Why do you want to work with the full data set? Wouldn't a smaller sample that can fit in to the restrictions R places on you be just as useful? You could use SQL to store all the data and query it from R to return a random subset of more appropriate size.
Since this question was asked some time ago, I'd like to point that my answer here uses the version 3.3 of the survey package.
If you check the code of svydesign, you can see that the function that causes all the problem is within a check step that looks whether you should set the nest parameter to TRUE or not. This step can be disabled setting the option check.strata=FALSE.
Of course, you shouldn't disable a check step unless you know what you are doing. In this case, you should be able to decide yourself whether you need to set the nest option to TRUE or FALSE. nest should be set to TRUE when the same PSU (cluster) id is recycled in different strata.
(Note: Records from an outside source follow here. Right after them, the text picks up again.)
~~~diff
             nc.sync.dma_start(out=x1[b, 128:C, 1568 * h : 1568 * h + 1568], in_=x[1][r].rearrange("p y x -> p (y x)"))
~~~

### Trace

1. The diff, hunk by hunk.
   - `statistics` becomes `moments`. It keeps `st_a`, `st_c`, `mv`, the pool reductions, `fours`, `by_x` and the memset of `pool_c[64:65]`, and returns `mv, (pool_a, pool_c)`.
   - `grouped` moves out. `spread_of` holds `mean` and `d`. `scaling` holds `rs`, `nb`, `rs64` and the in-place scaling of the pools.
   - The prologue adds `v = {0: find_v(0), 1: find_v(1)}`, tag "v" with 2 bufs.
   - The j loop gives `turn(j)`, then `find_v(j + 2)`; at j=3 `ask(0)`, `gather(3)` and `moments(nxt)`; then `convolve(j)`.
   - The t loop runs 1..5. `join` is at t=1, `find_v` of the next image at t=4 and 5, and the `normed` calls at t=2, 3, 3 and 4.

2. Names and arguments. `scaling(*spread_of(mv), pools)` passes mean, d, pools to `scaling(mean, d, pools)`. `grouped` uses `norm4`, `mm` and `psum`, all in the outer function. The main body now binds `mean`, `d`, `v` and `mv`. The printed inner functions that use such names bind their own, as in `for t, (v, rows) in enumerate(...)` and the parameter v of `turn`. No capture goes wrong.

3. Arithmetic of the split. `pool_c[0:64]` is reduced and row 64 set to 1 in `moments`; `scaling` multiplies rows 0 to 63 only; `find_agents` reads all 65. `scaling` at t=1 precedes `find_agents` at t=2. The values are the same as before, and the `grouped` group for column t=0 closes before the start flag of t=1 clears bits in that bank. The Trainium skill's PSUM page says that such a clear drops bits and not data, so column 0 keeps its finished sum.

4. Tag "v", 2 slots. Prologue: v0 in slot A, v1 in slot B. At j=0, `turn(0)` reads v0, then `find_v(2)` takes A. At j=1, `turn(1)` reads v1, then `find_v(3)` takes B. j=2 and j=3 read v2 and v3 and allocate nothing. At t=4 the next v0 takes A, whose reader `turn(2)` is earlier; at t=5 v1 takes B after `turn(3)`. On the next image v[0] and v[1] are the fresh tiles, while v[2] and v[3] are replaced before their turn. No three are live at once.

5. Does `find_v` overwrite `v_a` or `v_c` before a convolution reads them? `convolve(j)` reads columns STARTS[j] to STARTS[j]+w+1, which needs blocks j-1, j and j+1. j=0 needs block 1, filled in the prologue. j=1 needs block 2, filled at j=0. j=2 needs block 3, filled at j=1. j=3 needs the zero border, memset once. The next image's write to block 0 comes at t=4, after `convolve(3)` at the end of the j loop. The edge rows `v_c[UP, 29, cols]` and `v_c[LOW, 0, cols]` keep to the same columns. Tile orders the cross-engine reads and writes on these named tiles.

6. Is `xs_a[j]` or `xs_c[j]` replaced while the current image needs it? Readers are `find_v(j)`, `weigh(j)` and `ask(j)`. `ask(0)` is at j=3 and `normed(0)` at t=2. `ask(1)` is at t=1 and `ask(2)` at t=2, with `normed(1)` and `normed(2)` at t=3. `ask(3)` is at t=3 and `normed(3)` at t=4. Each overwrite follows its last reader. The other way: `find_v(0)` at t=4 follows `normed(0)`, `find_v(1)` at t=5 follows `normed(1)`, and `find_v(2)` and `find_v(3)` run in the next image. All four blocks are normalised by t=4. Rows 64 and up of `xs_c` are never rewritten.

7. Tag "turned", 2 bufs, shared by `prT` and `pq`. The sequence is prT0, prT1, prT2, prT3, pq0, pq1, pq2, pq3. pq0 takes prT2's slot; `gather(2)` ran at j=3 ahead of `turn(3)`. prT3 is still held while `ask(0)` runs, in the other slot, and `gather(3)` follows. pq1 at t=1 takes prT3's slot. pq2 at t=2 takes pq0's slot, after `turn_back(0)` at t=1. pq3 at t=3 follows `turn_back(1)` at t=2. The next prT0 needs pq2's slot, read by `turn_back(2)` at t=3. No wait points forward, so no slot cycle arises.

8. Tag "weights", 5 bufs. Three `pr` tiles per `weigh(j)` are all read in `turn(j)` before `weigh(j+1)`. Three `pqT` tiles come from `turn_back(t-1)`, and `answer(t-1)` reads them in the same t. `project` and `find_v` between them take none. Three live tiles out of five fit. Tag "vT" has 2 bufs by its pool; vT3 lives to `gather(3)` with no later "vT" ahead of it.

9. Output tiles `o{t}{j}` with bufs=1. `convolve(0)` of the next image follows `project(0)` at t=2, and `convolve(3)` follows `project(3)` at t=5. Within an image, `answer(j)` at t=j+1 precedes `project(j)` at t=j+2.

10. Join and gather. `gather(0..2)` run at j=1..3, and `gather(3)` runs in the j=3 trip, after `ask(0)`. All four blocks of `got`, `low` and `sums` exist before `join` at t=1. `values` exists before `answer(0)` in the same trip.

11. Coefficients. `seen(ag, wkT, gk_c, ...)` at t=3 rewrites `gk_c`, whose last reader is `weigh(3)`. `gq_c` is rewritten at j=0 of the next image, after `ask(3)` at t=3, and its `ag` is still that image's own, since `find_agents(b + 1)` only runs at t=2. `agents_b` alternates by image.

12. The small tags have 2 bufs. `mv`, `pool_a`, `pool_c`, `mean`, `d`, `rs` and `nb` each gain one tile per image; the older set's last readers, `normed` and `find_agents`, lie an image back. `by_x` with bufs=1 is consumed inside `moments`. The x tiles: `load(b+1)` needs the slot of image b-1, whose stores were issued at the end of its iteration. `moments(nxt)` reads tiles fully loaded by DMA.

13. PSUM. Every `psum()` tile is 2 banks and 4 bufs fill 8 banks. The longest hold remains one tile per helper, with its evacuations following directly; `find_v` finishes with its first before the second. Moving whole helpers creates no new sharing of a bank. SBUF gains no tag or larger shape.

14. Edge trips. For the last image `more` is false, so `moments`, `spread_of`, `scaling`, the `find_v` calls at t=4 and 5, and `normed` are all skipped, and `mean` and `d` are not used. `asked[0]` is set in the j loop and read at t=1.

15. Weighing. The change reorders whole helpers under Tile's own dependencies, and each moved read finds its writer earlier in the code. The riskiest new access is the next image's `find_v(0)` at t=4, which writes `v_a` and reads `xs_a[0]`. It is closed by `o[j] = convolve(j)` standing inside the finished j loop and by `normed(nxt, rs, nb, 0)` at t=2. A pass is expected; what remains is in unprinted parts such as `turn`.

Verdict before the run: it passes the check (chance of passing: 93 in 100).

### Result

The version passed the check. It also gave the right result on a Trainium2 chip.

Concretely for the IPUMS dataset, since you are using the serial variable for cluster identification and serial is unique for each household in a given sample, you may want to set nest to FALSE.
So, your survey design line would be:
ipums.design <- svydesign(id=~serial, strata=~strata, data=ipums, weights=perwt, check.strata=FALSE, nest=FALSE)
Extra advice: even after circumventing this problem you will find that the code is pretty slow unless you remap strata to a range from 1 to length(unique(ipums$strata)):
ipums$strata <- match(ipums$strata,unique(ipums$strata))
Both #Gavin and #Martin deserve credit for this answer, or at least leading me in the right direction. I'm mostly answering it separately to make it easier to read.
In the order I asked:
Yes 2^31 is a hard limit in R, though it seems to matter what type it is (which is a bit strange given it is the length of the vector, rather than the amount of memory (which I have plenty of) which is the stated problem. Do not convert strata or id variables to factors, that will just fix their length and nullify the effects of subsetting (which is the way to get around this problem).
sql could probably help, provided I learn how to use it correctly. I did the following test:
library(multicore) # make svy fast!
ri.ny <- subset(ipums, statefips_num %in% c(36, 44))
ri.ny.design <- svydesign(id=~serial, weights=~perwt, strata=~strata, data=ri.ny)
svyby(~incwage, ~strata, ri.ny.design, svymean, data=ri.ny, na.rm=TRUE, multicore=TRUE)
ri <- subset(ri.ny, statefips_num==44)
ri.design <- svydesign(id=~serial, weights=~perwt, strata=~strata, data=ri)
ri.mean <- svymean(~incwage, ri.design, data=ri, na.rm=TRUE)
ny <- subset(ri.ny, statefips_num==36)
ny.design <- svydesign(id=~serial, weights=~perwt, strata=~strata, data=ny)
ny.mean <- svymean(~incwage, ny.design, data=ny, na.rm=TRUE, multicore=TRUE)
And found the means to be the same, which seems like a reasonable test.
So: in theory, provided I can split up the calculation by either using plyr or sql, the results should still be fine.
See 2.
Throwing a lot of memory at Stata definitely helps, but now I'm running into annoying formatting issues. I seem to be able to perform most of the calculation I want (much quicker and with more stability as well) but I can't figure out how to get it into the form I want. Will probably ask a separate question on this. I think the short version here is that for big survey data, Stata is much better out of the box.
In many ways yes. Trying to do analysis with data this big is not something I should have taken on lightly, and I'm far from figuring it out even now. I was using the svydesign function correctly, but I didn't really know what's going on. I have a (very slightly) better grasp now, and it's heartening to know I was generally correct about how to solve the problem. #Gavin's general suggestion of trying out small data with external results to compare to is invaluable, something I should have started ages ago. Many thanks to both #Gavin and #Martin.